■ Problem to work on:
Find the line containing "written by then.". Reproduce it and every line after it up to the end of the records, exactly as written.

Start of Task inputs

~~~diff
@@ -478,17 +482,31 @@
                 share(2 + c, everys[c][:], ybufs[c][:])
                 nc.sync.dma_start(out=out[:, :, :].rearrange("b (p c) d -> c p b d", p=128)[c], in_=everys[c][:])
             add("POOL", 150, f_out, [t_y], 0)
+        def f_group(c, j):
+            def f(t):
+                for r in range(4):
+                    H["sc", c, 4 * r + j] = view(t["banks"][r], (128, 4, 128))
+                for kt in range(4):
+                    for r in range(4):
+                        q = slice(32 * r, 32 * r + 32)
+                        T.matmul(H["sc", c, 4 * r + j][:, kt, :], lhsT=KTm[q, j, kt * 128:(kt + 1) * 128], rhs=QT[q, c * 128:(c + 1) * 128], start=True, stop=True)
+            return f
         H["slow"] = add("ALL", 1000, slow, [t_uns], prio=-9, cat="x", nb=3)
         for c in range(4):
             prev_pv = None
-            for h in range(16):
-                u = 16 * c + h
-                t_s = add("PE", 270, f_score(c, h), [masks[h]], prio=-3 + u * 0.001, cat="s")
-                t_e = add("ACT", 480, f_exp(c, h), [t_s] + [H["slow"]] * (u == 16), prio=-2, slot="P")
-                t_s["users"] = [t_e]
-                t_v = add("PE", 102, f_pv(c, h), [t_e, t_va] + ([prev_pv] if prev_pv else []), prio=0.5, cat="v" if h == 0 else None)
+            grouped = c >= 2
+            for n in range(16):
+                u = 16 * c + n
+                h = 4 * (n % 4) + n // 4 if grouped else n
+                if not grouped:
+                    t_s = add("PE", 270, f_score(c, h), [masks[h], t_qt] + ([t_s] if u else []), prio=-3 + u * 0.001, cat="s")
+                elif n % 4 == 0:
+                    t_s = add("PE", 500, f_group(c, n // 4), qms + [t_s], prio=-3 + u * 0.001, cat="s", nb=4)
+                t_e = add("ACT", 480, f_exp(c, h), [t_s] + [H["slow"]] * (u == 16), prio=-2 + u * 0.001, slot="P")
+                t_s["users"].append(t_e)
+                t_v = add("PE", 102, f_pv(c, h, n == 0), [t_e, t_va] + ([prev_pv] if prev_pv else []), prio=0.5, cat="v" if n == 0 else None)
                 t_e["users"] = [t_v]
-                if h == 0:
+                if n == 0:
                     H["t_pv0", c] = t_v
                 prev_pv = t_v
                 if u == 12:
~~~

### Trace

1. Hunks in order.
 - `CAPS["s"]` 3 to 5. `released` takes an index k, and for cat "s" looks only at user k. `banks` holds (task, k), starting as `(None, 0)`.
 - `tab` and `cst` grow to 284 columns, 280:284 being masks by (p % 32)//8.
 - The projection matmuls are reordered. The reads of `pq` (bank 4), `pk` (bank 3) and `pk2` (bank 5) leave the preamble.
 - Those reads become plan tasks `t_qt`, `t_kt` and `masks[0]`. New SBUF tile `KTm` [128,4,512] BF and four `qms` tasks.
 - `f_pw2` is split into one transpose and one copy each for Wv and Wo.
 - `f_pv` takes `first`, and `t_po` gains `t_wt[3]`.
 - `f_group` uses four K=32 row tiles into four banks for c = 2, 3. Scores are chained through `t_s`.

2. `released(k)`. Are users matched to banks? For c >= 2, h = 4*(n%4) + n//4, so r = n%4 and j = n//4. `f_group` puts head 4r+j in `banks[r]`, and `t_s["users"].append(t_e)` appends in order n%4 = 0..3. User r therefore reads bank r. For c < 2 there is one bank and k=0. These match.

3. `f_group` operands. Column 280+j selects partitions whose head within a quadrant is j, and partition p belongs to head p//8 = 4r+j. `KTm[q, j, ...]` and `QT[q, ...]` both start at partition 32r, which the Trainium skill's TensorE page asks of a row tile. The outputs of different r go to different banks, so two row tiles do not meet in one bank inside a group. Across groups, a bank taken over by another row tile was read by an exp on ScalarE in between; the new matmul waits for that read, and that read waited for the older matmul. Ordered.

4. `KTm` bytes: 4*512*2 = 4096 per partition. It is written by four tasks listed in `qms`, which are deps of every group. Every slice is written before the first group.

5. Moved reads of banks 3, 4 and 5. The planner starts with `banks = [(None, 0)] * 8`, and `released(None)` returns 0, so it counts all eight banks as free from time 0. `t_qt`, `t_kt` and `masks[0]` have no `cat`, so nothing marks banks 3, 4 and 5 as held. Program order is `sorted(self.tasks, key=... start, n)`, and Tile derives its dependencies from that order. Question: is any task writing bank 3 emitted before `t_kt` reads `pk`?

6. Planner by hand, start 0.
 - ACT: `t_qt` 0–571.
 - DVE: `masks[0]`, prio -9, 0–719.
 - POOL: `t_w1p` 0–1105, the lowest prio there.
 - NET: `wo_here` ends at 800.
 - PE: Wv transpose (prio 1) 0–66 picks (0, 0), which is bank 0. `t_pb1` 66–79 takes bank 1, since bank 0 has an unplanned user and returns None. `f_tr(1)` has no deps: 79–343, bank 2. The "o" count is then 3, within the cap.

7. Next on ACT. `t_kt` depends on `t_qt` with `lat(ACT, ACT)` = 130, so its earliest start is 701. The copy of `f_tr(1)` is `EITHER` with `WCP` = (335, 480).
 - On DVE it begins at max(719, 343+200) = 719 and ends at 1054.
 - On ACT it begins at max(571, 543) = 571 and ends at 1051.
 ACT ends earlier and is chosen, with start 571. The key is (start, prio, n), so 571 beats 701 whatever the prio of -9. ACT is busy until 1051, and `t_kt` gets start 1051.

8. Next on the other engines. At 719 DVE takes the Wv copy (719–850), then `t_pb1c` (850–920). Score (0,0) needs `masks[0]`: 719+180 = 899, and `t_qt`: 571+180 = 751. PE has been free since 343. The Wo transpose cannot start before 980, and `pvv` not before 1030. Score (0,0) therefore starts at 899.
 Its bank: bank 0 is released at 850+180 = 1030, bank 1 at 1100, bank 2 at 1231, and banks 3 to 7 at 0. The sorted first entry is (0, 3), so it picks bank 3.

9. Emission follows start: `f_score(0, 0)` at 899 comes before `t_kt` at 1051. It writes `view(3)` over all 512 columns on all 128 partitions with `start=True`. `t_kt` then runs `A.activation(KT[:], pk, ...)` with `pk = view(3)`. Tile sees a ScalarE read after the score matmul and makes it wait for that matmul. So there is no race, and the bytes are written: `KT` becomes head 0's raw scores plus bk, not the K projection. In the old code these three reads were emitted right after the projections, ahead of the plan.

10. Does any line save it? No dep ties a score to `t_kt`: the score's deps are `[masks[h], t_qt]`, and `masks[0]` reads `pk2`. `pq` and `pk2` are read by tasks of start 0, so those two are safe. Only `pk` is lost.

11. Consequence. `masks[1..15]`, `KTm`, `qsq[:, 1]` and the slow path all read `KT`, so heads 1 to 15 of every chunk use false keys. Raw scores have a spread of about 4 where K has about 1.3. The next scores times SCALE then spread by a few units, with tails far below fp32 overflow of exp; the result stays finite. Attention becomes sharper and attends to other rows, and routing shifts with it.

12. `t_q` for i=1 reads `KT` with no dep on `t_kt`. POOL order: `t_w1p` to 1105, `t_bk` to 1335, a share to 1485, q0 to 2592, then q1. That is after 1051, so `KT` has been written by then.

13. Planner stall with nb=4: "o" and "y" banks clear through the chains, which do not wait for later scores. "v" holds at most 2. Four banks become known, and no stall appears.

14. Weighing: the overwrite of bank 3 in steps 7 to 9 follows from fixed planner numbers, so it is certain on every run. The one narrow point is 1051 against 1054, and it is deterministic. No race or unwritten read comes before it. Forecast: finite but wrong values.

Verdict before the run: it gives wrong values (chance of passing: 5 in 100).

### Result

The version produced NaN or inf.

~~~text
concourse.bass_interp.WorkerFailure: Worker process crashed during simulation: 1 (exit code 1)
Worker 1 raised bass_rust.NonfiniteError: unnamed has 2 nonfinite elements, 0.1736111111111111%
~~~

End of Task inputs

■ Answer to the exercise:
12. `t_q` for i=1 reads `KT` with no dep on `t_kt`. POOL order: `t_w1p` to 1105, `t_bk` to 1335, a share to 1485, q0 to 2592, then q1. That is after 1051, so `KT` has been written by then.

13. Planner stall with nb=4: "o" and "y" banks clear through the chains, which do not wait for later scores. "v" holds at most 2. Four banks become known, and no stall appears.

14. Weighing: the overwrite of bank 3 in steps 7 to 9 follows from fixed planner numbers, so it is certain on every run. The one narrow point is 1051 against 1054, and it is deterministic. No race or unwritten read comes before it. Forecast: finite but wrong values.

Verdict before the run: it gives wrong values (chance of passing: 5 in 100).

### Result

The version produced NaN or inf.

~~~text
concourse.bass_interp.WorkerFailure: Worker process crashed during simulation: 1 (exit code 1)
Worker 1 raised bass_rust.NonfiniteError: unnamed has 2 nonfinite elements, 0.1736111111111111%
~~~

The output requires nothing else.